EXERCISE AIM — Please take the lines from the one holding "reads it: h" through the one holding "12. Output of" in the data below and copy them exactly.

MATERIAL PROVIDED —
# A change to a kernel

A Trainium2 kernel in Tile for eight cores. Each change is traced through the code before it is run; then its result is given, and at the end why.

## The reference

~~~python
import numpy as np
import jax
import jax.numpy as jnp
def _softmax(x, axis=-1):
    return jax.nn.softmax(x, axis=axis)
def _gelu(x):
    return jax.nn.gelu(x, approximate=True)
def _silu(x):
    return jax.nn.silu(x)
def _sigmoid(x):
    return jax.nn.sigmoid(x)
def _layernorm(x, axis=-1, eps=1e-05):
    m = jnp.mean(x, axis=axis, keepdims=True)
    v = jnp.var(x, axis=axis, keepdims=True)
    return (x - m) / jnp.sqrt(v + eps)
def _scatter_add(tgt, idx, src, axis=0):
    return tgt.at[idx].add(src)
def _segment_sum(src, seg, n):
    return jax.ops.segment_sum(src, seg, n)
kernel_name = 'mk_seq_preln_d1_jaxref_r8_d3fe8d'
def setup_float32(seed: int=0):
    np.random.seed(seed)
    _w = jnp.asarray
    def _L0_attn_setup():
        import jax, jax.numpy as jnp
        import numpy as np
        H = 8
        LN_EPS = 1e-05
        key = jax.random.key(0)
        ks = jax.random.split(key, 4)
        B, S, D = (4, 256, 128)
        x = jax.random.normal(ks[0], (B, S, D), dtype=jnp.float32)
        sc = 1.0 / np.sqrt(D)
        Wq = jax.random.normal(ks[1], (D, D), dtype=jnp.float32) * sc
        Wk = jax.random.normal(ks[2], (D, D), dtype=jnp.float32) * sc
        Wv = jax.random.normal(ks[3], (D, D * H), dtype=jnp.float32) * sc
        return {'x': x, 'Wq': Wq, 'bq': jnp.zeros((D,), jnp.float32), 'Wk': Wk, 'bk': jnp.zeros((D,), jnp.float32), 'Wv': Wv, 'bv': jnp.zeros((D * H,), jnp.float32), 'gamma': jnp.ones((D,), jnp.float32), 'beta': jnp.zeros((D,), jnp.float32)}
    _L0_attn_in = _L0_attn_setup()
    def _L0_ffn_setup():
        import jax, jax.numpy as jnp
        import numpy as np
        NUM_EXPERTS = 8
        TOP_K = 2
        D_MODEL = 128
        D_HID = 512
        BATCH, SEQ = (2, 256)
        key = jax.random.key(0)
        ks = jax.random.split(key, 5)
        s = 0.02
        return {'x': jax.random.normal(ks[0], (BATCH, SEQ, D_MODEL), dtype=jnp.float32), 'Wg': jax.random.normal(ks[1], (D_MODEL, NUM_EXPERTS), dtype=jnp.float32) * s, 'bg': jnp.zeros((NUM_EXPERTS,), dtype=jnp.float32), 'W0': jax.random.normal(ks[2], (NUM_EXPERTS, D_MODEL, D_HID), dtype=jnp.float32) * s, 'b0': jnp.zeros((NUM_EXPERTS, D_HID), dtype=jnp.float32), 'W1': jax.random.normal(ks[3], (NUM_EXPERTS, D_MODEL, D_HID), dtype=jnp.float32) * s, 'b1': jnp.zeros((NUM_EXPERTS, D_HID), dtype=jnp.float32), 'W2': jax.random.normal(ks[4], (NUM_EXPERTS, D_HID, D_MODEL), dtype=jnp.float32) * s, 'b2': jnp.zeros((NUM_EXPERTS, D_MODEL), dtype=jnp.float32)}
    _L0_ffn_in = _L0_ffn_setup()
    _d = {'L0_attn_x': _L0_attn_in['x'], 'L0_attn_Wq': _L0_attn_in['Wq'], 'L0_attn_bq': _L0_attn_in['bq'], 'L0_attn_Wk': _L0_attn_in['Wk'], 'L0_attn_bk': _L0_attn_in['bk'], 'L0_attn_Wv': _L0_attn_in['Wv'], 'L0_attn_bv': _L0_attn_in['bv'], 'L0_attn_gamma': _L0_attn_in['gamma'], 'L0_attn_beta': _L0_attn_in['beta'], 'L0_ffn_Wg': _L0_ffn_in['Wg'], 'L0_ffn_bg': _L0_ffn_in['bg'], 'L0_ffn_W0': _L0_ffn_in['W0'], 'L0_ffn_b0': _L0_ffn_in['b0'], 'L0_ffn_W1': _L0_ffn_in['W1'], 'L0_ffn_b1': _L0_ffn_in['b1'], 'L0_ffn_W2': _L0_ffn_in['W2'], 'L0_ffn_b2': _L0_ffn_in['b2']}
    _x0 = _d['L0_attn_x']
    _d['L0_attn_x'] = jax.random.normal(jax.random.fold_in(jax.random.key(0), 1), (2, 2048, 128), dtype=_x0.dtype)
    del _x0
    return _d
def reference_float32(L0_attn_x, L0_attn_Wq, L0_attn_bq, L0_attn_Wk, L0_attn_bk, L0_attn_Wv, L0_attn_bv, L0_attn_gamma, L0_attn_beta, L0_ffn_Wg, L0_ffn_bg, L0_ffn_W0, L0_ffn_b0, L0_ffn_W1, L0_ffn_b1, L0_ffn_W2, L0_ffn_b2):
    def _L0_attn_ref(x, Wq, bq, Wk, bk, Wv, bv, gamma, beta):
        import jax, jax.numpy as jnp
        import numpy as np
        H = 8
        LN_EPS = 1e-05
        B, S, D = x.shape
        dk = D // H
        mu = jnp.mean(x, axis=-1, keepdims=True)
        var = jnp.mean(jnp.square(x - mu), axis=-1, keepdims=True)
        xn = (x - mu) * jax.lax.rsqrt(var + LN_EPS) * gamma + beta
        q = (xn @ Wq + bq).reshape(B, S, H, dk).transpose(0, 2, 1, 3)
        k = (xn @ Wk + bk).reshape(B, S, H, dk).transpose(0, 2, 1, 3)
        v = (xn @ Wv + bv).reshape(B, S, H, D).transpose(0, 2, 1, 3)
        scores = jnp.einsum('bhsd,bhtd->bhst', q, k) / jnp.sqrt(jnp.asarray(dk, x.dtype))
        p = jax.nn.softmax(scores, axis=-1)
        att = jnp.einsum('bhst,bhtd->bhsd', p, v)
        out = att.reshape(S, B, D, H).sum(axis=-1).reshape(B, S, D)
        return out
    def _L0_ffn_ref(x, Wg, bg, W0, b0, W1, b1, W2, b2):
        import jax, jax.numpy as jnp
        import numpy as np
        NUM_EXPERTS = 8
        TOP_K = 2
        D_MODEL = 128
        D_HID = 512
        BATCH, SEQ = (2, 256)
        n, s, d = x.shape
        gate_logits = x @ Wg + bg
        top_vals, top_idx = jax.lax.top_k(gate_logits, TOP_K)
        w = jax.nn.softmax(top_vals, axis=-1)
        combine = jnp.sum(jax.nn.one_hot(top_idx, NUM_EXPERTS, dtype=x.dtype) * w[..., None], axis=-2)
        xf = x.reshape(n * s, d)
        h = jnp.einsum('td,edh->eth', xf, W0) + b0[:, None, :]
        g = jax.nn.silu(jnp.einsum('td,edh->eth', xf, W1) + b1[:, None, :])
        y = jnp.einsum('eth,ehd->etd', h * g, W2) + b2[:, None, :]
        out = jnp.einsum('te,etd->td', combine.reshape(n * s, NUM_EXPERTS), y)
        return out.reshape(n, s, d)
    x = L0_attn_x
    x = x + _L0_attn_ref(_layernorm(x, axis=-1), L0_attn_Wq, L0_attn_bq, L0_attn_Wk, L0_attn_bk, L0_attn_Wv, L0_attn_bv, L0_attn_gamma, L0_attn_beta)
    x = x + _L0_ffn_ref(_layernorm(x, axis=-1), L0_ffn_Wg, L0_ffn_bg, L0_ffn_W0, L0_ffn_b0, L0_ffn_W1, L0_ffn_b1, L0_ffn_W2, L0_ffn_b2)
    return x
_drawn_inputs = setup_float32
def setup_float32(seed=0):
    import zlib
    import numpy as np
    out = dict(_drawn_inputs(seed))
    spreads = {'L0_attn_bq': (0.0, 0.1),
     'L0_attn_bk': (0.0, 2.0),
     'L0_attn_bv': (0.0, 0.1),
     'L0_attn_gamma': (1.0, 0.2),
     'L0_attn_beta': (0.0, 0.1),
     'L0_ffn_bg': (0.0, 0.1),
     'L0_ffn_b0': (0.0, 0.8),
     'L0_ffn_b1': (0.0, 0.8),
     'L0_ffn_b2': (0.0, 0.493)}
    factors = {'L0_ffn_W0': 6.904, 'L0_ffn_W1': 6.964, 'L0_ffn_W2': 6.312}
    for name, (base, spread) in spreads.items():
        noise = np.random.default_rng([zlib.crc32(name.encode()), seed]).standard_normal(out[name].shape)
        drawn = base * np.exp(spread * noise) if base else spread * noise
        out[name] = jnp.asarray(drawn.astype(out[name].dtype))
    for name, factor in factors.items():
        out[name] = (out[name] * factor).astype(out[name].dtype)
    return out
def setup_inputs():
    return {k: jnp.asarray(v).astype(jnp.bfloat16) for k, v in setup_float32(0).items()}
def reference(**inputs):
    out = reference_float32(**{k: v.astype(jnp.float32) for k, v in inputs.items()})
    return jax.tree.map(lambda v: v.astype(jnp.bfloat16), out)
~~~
==
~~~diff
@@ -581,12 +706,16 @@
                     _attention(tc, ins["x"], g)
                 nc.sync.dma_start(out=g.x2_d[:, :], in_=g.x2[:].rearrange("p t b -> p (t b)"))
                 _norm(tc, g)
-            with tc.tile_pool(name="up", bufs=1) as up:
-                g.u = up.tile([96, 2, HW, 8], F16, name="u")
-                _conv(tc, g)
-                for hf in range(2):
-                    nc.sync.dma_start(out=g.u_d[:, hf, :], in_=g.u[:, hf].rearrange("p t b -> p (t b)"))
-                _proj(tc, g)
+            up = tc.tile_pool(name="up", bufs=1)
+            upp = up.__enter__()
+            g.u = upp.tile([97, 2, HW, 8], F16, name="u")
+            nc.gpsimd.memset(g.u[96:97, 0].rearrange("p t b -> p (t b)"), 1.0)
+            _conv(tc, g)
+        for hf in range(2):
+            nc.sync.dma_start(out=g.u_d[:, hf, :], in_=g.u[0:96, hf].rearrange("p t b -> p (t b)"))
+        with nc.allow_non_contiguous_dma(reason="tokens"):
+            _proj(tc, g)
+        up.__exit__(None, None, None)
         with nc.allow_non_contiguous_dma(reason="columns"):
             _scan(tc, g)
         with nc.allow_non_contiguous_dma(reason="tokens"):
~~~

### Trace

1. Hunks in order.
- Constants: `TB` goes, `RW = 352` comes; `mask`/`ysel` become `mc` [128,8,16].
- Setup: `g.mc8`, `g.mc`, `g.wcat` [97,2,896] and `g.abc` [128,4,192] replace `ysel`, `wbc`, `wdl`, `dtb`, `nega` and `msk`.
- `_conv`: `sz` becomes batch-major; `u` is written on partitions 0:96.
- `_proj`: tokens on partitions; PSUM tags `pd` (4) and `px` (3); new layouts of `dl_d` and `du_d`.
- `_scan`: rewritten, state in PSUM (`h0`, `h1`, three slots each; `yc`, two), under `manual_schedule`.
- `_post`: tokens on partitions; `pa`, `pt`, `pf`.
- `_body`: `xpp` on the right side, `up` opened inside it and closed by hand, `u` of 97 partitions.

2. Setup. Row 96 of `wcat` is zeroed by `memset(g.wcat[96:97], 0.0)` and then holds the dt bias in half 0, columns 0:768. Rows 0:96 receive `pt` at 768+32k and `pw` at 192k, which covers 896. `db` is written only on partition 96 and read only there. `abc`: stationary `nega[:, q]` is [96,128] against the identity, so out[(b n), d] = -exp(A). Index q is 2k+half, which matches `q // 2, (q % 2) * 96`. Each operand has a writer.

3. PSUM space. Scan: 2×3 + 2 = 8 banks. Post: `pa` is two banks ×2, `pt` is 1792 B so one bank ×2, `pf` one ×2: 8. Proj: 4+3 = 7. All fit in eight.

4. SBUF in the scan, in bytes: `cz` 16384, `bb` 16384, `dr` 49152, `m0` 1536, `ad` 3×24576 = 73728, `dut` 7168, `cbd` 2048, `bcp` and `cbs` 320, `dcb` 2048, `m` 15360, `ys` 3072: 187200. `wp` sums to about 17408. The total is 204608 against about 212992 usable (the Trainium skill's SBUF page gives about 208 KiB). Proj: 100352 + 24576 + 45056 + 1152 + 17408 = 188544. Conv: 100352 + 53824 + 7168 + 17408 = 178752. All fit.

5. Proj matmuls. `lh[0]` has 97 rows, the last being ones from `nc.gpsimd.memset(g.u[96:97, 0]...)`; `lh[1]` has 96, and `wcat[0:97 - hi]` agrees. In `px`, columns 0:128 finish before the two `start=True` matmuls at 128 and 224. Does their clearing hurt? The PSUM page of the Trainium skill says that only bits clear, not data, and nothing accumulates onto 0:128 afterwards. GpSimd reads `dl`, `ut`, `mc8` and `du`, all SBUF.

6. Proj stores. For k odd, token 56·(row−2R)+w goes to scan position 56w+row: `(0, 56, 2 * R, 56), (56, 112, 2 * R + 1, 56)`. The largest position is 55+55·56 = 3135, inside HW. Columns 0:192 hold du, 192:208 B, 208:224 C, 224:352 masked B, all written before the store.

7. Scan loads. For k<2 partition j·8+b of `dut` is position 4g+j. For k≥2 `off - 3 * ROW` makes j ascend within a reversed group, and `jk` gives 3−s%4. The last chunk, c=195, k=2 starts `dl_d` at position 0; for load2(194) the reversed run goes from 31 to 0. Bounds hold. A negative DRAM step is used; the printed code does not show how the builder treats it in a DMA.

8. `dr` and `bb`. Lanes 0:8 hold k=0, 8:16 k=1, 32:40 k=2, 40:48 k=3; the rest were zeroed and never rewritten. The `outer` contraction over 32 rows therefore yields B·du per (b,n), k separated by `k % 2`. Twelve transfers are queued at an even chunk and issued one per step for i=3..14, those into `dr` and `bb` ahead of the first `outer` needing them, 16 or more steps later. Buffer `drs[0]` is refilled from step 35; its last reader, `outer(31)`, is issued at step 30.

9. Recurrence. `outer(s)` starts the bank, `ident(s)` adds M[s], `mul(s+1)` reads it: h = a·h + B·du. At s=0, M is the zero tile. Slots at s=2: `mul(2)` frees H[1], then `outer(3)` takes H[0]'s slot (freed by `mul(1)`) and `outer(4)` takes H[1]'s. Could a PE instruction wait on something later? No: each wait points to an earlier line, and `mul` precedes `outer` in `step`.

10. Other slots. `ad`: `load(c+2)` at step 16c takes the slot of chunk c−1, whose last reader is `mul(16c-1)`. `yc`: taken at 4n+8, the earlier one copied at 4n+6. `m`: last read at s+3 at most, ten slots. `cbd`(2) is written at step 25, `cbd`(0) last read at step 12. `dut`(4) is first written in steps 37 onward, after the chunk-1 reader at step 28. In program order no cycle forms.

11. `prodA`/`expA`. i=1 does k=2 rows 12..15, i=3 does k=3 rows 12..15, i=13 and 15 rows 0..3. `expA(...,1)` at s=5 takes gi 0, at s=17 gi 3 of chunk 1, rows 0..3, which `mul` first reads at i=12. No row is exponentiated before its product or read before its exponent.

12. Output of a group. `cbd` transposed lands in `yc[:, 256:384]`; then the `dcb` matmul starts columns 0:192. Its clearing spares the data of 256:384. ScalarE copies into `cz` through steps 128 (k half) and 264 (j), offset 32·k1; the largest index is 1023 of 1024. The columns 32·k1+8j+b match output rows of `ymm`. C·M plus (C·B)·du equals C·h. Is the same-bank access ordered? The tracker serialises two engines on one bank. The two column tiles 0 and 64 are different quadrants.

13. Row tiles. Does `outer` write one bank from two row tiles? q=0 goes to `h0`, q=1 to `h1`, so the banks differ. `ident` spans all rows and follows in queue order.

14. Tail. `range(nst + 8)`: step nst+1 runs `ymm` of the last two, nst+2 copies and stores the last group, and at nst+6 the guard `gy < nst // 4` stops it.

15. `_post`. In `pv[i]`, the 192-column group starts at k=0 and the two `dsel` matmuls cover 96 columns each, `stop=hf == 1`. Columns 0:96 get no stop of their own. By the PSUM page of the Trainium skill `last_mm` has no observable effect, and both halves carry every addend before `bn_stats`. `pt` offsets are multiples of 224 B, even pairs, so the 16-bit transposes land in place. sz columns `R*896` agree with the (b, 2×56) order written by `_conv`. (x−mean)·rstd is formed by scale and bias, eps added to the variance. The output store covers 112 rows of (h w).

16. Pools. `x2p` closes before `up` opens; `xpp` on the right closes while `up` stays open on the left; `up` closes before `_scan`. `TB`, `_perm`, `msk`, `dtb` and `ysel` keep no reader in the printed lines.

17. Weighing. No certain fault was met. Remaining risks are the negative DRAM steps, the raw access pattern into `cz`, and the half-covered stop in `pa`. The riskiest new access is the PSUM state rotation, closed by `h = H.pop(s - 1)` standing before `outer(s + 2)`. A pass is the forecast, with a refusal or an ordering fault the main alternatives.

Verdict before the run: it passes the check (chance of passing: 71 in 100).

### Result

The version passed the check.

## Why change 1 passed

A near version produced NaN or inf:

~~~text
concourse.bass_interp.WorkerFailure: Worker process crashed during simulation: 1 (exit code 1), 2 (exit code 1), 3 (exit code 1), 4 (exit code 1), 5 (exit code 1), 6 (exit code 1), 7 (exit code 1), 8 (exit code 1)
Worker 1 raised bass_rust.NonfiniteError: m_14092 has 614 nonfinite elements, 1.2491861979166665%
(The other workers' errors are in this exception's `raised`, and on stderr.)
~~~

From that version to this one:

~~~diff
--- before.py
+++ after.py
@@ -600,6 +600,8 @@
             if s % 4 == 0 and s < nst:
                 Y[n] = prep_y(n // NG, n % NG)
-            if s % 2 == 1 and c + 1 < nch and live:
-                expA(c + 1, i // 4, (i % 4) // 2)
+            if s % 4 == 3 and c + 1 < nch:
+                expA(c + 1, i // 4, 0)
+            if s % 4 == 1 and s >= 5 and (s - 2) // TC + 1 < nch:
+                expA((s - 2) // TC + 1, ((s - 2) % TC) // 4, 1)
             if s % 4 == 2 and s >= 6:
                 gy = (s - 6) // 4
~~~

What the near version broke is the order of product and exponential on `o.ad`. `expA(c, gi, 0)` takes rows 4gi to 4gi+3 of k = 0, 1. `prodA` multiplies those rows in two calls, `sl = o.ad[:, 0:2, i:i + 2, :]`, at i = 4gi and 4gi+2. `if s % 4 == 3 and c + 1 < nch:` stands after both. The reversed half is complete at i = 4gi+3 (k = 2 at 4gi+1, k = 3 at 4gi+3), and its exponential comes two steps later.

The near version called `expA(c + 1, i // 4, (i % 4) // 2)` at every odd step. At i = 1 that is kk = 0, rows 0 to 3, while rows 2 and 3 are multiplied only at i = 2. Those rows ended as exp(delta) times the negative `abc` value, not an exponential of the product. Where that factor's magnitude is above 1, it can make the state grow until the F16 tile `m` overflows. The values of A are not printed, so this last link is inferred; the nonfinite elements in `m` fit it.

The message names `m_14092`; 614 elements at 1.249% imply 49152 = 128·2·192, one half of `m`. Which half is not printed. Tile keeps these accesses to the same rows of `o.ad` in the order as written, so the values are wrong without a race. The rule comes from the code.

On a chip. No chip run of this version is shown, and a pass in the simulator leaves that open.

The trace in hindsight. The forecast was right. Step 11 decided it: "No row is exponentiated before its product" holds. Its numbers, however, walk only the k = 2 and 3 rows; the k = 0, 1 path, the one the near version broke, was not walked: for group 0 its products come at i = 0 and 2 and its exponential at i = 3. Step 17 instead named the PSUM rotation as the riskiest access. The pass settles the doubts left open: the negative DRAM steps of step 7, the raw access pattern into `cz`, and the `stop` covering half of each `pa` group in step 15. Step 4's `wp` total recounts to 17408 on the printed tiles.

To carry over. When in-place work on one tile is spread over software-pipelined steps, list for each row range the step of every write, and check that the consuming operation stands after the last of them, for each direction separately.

RESULT OF THIS TASK —
9. Recurrence. `outer(s)` starts the bank, `ident(s)` adds M[s], `mul(s+1)` reads it: h = a·h + B·du. At s=0, M is the zero tile. Slots at s=2: `mul(2)` frees H[1], then `outer(3)` takes H[0]'s slot (freed by `mul(1)`) and `outer(4)` takes H[1]'s. Could a PE instruction wait on something later? No: each wait points to an earlier line, and `mul` precedes `outer` in `step`.

10. Other slots. `ad`: `load(c+2)` at step 16c takes the slot of chunk c−1, whose last reader is `mul(16c-1)`. `yc`: taken at 4n+8, the earlier one copied at 4n+6. `m`: last read at s+3 at most, ten slots. `cbd`(2) is written at step 25, `cbd`(0) last read at step 12. `dut`(4) is first written in steps 37 onward, after the chunk-1 reader at step 28. In program order no cycle forms.

11. `prodA`/`expA`. i=1 does k=2 rows 12..15, i=3 does k=3 rows 12..15, i=13 and 15 rows 0..3. `expA(...,1)` at s=5 takes gi 0, at s=17 gi 3 of chunk 1, rows 0..3, which `mul` first reads at i=12. No row is exponentiated before its product or read before its exponent.

12. Output of a group. `cbd` transposed lands in `yc[:, 256:384]`; then the `dcb` matmul starts columns 0:192. Its clearing spares the data of 256:384. ScalarE copies into `cz` through steps 128 (k half) and 264 (j), offset 32·k1; the largest index is 1023 of 1024. The columns 32·k1+8j+b match output rows of `ymm`. C·M plus (C·B)·du equals C·h. Is the same-bank access ordered? The tracker serialises two engines on one bank. The two column tiles 0 and 64 are different quadrants.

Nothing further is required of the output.